In these environments:

  • The Word is shortened to protect the vibe

  • Correction is avoided to preserve attendance

  • Scripture is selectively used to affirm leadership, not confront sin

  • The congregation exists to serve the vision rather than be formed into Christlikeness

The pastor becomes the brand.
The first lady becomes a symbol.
And Jesus becomes… background décor.

This is not accidental. It is systemic.

2. The Rise of “First Family” Culture

Nowhere in Scripture will you find a doctrine of the First Family of the Church.

You will find:

  • Shepherds accountable to God

  • Elders governing in plurality

  • Leaders warned not to domineer

  • Wives called to godliness, not visibility

Yet in many modern churches, especially within Black church culture, the pastor’s family is elevated into a royal class—untouchable, unquestionable, and uncorrectable.

This culture has been on full display in widely discussed churches such as New Birth Missionary Baptist Church, Relentless Church, and The Potter’s House—not because these churches are uniquely evil, but because they are highly visible representations of a larger pattern.

When leadership becomes celebrity, the church becomes fragile.
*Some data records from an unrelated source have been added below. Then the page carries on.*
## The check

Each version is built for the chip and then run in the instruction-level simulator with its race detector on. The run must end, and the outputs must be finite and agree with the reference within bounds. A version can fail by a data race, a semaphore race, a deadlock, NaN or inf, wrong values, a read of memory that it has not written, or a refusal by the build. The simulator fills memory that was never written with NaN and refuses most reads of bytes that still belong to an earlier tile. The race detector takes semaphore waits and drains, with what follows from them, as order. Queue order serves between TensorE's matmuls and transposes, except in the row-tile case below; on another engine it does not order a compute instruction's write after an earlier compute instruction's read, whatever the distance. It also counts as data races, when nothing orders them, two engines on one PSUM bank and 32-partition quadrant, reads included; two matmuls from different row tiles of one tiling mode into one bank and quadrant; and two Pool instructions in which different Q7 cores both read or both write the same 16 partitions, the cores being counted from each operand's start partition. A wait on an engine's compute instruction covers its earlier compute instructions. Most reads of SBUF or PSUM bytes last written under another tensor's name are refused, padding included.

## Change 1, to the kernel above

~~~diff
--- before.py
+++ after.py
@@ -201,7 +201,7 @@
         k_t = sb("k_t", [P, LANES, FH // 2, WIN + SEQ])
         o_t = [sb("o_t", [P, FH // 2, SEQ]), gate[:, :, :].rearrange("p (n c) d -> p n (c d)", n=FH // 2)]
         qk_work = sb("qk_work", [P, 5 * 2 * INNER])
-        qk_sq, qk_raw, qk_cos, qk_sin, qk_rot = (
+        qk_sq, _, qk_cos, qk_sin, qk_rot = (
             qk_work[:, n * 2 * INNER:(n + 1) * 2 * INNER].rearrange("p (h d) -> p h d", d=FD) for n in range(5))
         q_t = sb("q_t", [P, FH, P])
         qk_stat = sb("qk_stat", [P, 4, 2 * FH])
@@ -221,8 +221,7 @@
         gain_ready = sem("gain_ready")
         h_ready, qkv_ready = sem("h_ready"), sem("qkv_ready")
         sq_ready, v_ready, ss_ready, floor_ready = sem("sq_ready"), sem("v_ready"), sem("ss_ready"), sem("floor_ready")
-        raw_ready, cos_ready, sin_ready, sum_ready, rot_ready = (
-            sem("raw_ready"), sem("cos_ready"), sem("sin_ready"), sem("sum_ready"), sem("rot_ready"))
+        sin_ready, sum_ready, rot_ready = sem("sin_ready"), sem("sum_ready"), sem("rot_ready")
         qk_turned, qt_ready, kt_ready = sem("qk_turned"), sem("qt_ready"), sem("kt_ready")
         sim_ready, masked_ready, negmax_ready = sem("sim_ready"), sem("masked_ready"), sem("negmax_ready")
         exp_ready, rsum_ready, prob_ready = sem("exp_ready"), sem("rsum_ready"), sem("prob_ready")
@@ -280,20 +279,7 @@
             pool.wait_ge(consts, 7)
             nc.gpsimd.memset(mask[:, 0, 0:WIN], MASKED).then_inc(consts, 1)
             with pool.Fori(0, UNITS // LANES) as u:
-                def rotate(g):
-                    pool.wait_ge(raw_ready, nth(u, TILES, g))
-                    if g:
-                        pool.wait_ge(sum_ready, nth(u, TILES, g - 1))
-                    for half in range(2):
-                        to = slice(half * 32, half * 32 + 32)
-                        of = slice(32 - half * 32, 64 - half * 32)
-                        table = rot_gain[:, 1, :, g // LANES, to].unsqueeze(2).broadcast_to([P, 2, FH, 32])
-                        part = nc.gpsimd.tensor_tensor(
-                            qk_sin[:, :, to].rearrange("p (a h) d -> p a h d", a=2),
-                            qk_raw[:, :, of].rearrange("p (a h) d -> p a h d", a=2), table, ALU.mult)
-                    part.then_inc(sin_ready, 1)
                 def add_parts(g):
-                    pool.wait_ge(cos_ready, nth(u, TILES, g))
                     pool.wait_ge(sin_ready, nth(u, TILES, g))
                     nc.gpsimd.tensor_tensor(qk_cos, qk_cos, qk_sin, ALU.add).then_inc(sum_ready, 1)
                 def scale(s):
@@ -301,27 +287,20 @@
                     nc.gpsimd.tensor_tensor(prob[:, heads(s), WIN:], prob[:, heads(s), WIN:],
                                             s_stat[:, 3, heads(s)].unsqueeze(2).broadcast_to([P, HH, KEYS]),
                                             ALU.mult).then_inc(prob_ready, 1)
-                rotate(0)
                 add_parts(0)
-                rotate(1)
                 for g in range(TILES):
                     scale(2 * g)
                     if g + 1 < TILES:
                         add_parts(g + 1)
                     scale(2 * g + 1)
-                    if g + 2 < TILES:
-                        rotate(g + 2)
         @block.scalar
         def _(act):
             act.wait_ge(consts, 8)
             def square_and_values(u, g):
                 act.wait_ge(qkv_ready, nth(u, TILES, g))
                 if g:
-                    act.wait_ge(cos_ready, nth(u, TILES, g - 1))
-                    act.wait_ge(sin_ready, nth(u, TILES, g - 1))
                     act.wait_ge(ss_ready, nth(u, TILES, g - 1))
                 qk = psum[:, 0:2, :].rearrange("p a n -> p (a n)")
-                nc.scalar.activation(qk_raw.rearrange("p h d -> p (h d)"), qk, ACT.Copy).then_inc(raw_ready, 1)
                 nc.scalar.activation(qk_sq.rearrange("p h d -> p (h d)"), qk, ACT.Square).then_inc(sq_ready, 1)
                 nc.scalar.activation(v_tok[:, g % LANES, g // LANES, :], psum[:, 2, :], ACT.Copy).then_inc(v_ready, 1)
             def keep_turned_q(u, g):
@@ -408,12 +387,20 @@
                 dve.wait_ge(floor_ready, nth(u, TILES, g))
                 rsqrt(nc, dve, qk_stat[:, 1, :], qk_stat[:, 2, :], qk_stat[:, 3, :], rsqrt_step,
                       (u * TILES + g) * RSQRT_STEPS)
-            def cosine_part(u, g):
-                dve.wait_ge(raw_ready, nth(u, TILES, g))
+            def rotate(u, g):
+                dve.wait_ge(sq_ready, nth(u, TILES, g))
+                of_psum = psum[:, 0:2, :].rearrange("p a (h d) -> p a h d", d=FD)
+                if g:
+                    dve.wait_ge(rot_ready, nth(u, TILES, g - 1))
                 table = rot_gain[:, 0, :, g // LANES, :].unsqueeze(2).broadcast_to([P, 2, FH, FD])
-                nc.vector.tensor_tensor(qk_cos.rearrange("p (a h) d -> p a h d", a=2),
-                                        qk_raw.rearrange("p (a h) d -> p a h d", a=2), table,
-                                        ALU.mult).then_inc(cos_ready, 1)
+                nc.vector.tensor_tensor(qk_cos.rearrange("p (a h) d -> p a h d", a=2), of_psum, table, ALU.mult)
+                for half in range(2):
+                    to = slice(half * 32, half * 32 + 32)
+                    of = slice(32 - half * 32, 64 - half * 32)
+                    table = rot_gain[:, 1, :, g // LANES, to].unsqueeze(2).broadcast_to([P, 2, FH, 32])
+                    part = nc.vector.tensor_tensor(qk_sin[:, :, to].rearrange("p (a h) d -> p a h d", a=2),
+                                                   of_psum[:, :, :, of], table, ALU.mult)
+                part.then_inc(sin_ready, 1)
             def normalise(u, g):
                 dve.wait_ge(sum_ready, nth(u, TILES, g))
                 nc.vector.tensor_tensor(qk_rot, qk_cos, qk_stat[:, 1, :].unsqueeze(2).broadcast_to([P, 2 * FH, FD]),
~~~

3. When Charisma Replaces Character

Charisma is not holiness.
Giftedness is not maturity.
Anointing is not approval.

Scripture warns us repeatedly that leaders can prophesy, preach, and perform miracles while still being deeply compromised. Jesus Himself said many will say “Lord, Lord”—and still be rejected.

We have watched, in real time, the unraveling of ministries where:

  • Moral failure was hidden behind spiritual language

  • Accountability was delayed until exposure forced it

  • Congregations were asked to “pray and move on” without truth

The public discussions surrounding leaders like John Gray and Tony Evans did not emerge because people hate the church. They emerged because the church failed to discipline itself.
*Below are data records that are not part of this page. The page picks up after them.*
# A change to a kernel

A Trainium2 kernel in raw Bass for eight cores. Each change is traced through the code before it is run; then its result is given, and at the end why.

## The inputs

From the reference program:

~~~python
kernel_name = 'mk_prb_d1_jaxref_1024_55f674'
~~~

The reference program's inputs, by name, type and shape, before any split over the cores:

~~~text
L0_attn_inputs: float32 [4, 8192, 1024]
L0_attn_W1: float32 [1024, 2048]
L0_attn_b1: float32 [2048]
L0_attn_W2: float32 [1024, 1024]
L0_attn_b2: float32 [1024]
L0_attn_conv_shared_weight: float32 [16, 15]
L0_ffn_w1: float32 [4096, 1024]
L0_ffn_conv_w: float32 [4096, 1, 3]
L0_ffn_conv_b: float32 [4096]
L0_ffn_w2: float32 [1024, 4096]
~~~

When leaders are insulated by fame, restoration becomes performative rather than repentant.

4. The Role of the First Lady: Helpmeet or Highlight?

The Bible honors women deeply.
But it never assigns them the role of co-pastor by marriage.

Yet many churches subtly (or overtly) pressure the first lady to:

  • Be visible at all times

  • Preach without calling

  • Perform spiritual leadership without theological grounding

  • Serve as an emotional buffer between pastor and people

This creates impossible expectations and spiritual confusion.

In some churches, the first lady becomes:

  • A gatekeeper of access

  • A brand ambassador

  • An untouchable figure

And in the worst cases, she is forced to defend sin, silence victims, or maintain appearances at the expense of truth.

The very public scrutiny around couples like pastors Jamal and Karri Bryant, Wayne Chaney and Myesha Chaney again reflects not gossip—but structural dysfunction.

5. The Cost to the Congregation

When leadership is elevated beyond accountability, the congregation pays the price.

People experience:

  • Spiritual disillusionment

  • Confusion about God’s character

  • Shame for asking hard questions

  • Pressure to protect leaders instead of pursue truth

Many leave the church not because they hate God—but because they were spiritually manipulated, gaslit, or spiritually neglected.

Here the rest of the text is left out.